Op naar de Sociale Academie
Ik startte een In Service opleiding verpleegkundige A in het Bethelziekenhuis in Delft. Maar mijn een stage in de psychiatrie haalde ik niet. Ik was nog teveel bezig met wie ik zelf nu eigenlijk was als achttienjarig persoontje. En wat ik meemaakte was in combinatie daarmee toen gewoon te heftig. De lerarenopleiding dan misschien? Maar ook dat was ‘m niet. Als een soort autoriteit voor de klas staan, dat voelde voor mij niet goed.
Na lang nadenken koos ik voor de Sociale Academie. Mensen helpen, dat idee. En dat beviel wél meteen. Tijdens mijn stage schoolmaatschappelijk werk was ik een soort praatjuf voor de kinderen die daar op school zaten. Ze deelden hun problemen met me, maar ook de mooie dingen in hun leven.
‘’Tijdens mijn stage schoolmaatschappelijk werk was ik een soort praatjuf voor de kinderen die daar op school zaten. Ze deelden hun problemen met me, maar ook de mooie dingen in hun leven.’’
De cirkel rond
Na tien jaar was het tijd voor wat anders. Iets met collega’s en een teamleider, zo wist ik.
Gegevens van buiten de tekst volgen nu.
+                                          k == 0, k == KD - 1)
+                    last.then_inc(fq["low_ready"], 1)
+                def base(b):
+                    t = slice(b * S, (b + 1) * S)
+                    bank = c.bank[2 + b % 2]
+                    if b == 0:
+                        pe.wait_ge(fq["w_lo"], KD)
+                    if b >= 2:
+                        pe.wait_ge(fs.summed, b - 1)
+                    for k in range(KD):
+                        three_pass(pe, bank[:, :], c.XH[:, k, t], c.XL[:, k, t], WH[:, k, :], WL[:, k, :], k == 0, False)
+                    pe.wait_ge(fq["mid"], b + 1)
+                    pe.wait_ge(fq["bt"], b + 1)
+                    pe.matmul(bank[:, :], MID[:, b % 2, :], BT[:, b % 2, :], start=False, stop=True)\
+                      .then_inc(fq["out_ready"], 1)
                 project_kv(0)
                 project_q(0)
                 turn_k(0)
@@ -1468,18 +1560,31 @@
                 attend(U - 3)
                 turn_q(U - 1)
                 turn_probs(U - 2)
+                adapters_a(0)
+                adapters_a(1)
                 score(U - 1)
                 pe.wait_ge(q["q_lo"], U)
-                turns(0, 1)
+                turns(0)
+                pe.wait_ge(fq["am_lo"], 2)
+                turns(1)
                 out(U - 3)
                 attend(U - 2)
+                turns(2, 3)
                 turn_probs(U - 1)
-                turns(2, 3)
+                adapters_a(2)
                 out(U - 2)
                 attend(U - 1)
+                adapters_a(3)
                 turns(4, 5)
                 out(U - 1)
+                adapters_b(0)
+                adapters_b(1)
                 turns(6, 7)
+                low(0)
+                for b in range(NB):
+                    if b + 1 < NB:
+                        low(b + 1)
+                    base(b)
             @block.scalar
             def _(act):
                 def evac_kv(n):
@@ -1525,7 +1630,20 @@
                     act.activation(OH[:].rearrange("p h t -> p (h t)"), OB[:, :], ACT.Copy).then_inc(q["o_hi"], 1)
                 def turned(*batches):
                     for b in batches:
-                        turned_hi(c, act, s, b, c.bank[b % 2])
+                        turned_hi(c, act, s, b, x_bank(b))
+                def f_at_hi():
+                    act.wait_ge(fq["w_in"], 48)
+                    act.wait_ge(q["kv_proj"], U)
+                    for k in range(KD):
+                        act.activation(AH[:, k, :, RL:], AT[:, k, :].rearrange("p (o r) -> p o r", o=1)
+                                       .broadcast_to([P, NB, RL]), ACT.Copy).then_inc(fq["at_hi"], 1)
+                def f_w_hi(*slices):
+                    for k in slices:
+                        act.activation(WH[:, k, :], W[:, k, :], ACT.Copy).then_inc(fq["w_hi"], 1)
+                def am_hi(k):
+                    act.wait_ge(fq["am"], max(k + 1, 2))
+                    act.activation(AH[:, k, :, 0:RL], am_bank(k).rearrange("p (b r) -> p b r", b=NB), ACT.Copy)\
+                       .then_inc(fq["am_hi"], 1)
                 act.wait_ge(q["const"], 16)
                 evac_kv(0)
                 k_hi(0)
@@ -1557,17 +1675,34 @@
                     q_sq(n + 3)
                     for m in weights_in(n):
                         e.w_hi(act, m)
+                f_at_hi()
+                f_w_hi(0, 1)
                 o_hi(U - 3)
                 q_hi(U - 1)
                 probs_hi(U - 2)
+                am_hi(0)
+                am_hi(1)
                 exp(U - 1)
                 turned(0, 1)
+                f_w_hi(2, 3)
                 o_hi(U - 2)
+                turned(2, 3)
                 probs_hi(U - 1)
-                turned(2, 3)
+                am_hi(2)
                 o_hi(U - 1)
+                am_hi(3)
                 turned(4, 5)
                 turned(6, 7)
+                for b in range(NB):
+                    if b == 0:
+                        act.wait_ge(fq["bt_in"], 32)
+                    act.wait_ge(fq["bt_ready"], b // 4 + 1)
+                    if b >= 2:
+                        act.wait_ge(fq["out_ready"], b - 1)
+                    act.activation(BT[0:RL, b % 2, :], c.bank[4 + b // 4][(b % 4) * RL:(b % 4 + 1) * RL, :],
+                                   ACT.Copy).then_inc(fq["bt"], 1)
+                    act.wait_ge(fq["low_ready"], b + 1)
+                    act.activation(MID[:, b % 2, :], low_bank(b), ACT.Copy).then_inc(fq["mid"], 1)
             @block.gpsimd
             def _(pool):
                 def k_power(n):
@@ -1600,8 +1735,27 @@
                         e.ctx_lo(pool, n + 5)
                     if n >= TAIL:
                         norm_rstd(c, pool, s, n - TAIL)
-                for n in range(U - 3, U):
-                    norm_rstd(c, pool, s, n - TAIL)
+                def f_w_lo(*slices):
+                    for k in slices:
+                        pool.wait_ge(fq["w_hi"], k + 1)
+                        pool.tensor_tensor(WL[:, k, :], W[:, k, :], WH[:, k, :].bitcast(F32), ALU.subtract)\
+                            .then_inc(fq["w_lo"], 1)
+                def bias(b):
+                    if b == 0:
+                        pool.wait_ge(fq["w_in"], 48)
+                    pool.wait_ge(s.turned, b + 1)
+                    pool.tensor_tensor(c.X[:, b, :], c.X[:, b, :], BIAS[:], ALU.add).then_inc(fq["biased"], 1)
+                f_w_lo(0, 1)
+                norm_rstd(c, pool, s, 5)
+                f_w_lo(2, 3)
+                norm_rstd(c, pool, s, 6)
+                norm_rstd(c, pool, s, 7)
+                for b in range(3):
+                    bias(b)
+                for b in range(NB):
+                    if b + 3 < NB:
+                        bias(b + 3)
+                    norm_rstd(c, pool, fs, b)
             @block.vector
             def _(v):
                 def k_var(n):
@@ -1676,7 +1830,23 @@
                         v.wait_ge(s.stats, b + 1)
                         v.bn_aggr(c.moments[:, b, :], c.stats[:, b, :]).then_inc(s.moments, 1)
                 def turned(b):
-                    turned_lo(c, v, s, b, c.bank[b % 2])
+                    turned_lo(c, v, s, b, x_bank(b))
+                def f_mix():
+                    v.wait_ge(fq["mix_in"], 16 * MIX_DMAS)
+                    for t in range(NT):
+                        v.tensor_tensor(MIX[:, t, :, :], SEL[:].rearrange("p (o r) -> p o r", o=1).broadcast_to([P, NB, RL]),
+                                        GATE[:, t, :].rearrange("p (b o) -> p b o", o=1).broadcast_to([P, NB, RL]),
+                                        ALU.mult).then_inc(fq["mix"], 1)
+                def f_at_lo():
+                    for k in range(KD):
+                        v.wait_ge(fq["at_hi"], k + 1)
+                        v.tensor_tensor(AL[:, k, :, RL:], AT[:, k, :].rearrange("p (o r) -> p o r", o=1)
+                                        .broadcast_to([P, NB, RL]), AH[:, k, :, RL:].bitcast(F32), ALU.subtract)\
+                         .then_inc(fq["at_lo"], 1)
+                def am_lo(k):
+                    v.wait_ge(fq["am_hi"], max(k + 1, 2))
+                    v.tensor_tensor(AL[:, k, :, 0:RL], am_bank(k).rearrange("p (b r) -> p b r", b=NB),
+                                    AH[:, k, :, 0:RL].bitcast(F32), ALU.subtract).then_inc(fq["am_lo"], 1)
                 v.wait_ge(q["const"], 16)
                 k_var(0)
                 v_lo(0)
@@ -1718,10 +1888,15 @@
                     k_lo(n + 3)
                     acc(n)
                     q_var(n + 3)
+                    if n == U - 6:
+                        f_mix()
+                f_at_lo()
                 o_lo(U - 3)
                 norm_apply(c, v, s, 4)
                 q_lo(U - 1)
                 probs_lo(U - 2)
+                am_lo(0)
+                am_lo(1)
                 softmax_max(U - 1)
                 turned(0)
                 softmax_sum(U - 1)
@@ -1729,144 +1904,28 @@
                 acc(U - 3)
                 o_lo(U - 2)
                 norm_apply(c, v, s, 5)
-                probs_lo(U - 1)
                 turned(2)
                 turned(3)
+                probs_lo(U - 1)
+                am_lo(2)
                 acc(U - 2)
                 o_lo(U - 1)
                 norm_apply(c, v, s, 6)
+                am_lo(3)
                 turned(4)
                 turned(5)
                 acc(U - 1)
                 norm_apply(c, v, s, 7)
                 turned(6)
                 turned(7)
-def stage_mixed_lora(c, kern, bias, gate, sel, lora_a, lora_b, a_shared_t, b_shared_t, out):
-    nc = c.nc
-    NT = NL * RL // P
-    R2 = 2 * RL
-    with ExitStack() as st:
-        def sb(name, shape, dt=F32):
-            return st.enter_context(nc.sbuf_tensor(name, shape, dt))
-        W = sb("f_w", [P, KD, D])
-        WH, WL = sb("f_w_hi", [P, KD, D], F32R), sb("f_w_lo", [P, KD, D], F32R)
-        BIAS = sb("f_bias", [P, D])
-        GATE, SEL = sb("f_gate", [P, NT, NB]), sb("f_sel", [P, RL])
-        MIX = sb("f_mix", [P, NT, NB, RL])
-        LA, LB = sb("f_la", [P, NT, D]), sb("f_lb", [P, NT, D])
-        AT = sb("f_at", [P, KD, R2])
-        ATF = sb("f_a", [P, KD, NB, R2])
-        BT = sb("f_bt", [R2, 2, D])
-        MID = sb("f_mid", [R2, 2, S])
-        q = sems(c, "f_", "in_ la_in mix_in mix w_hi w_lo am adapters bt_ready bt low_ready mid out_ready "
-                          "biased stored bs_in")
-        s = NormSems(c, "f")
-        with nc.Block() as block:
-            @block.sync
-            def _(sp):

Ik heb toen van alles gedaan bij Bureau Jeugdzorg. Van hulpverlener in het crisisinterventieteam tot voorpostfunctionaris en onderzoeker bij het algemeen meldpunt kindermishandeling.
Tot ik werd aangenomen bij CVD, op mijn 58e, als werkbegeleider schoolmaatschappelijk werk. De cirkel was rond. Ik werkte weer met kinderen op scholen en had inmiddels aardig wat ervaring die ik kon gebruiken. Al gauw werd onze teamleider manager en ik teamleider. Dat vond ik best spannend.
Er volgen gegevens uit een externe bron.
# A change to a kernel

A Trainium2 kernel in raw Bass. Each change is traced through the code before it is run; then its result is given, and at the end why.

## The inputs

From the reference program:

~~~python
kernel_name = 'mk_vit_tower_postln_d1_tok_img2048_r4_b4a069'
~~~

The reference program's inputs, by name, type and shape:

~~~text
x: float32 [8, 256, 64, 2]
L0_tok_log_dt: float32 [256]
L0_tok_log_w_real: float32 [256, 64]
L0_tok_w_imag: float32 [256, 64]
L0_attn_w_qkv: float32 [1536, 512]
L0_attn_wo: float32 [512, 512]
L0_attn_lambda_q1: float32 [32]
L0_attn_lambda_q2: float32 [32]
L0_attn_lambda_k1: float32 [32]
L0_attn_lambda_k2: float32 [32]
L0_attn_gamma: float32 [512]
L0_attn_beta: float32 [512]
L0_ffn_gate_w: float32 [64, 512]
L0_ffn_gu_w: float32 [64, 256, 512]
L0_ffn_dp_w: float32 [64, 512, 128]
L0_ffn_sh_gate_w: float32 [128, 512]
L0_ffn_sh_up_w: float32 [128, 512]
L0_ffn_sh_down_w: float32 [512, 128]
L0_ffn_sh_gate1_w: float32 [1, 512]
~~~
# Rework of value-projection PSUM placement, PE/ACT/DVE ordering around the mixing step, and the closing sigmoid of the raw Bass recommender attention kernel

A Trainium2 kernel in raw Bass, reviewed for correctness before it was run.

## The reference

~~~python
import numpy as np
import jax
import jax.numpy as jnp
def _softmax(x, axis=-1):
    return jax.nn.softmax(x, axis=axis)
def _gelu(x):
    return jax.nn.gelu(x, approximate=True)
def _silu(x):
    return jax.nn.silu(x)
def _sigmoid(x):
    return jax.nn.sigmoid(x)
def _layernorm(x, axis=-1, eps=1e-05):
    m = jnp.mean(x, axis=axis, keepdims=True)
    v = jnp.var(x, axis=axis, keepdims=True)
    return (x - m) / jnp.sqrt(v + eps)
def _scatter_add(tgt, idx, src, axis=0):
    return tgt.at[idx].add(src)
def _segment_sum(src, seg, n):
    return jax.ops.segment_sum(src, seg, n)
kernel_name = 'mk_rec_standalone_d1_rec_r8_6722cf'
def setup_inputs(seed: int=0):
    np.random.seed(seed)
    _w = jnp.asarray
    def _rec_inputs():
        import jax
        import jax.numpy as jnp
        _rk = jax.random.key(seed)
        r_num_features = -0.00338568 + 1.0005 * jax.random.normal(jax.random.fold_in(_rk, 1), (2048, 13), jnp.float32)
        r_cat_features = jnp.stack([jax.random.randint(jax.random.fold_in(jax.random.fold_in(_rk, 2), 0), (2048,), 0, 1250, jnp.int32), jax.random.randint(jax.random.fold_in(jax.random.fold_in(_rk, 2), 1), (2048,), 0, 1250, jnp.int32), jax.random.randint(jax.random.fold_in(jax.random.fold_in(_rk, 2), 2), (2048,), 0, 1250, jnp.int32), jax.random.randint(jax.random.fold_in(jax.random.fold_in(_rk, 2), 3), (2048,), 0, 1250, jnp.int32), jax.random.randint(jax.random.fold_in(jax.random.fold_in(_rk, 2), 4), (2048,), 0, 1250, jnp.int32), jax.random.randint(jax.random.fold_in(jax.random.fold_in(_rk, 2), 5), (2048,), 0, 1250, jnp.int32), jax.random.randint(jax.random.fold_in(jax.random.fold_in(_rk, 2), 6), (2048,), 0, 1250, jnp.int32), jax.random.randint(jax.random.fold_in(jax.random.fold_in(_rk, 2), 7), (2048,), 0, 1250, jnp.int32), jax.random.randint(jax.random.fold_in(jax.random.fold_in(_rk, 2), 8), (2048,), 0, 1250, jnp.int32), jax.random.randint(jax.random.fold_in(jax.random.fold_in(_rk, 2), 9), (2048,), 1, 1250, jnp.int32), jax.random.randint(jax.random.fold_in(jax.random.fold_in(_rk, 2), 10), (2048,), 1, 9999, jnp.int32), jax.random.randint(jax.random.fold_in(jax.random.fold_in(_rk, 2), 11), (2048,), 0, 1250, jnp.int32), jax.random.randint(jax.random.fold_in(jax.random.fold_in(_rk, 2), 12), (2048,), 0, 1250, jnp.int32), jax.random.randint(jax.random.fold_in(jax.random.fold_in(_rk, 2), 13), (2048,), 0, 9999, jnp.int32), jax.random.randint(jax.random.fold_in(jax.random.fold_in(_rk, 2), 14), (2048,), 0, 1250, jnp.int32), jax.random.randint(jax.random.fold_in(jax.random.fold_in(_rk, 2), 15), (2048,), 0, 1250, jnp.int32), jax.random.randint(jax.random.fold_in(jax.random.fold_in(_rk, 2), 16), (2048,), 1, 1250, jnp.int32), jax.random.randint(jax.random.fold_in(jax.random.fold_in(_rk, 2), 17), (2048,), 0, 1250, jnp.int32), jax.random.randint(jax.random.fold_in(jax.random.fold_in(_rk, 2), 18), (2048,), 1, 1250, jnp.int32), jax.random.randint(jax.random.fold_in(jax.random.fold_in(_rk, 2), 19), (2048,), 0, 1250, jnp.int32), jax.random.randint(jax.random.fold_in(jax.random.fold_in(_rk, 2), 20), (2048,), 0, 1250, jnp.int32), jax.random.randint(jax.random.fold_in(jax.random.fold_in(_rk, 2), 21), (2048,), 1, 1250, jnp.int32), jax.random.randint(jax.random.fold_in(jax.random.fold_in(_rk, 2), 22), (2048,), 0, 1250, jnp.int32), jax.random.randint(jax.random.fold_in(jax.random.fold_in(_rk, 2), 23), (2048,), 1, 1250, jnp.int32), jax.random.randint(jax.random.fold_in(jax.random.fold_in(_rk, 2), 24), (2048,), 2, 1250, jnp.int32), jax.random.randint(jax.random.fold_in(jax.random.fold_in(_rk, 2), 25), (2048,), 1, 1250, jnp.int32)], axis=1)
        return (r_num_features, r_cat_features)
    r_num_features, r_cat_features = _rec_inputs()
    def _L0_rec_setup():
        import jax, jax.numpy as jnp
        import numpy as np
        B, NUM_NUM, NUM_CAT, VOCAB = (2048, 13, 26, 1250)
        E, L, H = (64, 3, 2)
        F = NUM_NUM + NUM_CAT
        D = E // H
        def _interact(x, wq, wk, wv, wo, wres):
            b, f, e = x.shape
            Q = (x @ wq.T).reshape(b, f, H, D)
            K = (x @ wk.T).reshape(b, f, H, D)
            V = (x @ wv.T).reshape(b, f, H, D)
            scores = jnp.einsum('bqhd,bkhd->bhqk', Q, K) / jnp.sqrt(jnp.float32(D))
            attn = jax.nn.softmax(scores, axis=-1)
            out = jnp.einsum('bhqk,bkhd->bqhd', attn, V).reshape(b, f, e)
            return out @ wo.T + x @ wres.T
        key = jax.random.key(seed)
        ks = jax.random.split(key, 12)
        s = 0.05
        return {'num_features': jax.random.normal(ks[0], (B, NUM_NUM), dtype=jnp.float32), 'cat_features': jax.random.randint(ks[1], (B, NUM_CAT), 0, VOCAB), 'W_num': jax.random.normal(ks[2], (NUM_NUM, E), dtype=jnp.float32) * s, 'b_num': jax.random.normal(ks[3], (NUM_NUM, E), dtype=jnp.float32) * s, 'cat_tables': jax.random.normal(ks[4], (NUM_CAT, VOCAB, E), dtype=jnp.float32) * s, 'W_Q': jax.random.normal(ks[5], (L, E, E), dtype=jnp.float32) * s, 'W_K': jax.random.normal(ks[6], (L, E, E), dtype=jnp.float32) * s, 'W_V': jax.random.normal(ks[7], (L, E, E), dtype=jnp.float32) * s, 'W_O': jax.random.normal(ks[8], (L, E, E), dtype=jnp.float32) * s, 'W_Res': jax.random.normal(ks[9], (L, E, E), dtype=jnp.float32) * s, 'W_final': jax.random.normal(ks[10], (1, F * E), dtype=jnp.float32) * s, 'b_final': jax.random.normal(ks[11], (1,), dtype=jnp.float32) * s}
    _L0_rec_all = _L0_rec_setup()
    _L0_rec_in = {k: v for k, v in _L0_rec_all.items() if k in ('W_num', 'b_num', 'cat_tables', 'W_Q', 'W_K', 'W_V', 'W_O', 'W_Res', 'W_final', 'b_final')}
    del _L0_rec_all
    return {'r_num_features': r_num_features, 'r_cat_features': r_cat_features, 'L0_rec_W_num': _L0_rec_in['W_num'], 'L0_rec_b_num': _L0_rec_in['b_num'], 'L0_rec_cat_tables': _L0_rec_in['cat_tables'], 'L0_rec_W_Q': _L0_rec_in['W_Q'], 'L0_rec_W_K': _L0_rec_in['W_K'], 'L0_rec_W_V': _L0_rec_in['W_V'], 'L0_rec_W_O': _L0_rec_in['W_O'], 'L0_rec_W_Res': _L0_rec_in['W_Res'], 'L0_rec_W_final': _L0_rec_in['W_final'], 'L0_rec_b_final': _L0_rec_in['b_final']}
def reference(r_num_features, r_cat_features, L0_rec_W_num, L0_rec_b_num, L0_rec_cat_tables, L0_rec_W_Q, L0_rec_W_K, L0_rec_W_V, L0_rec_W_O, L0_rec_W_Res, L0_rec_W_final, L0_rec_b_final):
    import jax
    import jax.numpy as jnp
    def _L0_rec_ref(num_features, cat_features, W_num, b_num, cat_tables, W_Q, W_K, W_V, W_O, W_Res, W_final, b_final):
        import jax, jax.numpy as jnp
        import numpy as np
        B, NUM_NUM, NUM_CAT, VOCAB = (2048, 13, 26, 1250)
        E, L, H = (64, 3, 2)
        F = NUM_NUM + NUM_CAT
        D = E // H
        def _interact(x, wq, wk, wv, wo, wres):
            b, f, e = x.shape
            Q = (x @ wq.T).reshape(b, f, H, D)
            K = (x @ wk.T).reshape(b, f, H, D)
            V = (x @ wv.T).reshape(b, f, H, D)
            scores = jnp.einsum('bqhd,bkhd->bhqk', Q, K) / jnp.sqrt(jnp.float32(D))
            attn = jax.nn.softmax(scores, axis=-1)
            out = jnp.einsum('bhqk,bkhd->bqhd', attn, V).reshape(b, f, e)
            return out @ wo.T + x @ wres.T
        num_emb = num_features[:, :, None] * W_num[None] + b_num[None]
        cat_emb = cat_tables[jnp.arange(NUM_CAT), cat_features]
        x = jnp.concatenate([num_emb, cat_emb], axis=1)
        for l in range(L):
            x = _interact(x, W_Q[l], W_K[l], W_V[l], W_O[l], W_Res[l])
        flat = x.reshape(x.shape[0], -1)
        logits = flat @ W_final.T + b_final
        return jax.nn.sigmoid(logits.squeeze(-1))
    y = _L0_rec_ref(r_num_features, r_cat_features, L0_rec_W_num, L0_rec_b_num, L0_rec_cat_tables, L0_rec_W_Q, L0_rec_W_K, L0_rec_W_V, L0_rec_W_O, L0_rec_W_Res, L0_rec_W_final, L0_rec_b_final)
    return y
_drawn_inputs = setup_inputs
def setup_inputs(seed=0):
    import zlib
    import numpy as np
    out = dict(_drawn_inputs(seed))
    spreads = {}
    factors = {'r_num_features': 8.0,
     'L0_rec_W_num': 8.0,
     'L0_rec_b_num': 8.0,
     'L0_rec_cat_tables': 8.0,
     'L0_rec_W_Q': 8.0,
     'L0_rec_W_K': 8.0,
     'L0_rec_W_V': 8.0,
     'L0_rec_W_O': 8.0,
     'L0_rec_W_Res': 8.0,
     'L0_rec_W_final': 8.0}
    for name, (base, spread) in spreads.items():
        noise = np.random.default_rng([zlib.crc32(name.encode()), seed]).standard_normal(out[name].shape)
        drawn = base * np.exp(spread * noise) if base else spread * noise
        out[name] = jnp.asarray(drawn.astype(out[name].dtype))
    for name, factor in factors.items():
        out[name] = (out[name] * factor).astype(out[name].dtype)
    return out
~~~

Daarom ben ik toen gaan investeren in de vaardigheden die je als teamleider nodig hebt. Tegelijkertijd leerde ik het ongemak te overwinnen van, net als in mijn jeugd, degene te zijn die een voorbeeldfunctie vervult en met z’n kop boven het maaiveld uitsteekt. Dankzij het vertrouwen van mijn collega’s en de cursus die ik hier heb kunnen volgen bij een heel kundige collega, kwam ik al gauw met genoeg zelfvertrouwen, kennis en ervaring op die plek terecht.
"Soms besluiten we de cliënt over te dragen aan de GGZ, omdat blijkt dat de cliënt een ernstige persoonlijkheidsstoornis heeft waar hij last van heeft. Andere keren werken we toe naar een oplossing binnen de bestaande situatie."
Dankzij die nieuwe vaardigheden stroomde ik door naar teamleider voor wijkteammedewerkers, wat ik nu doe. Vanuit die rol help ik wijkteammedewerkers bij de uitdagingen waar ze voor staan. Ik werf ze, selecteer ze en zorg dat ze de juiste informatie hebben om hun werk goed te kunnen doen. En één keer in de zes weken vergader ik met de wijkteammedewerkers om te zien wat er goed gaat en wat nog beter kan.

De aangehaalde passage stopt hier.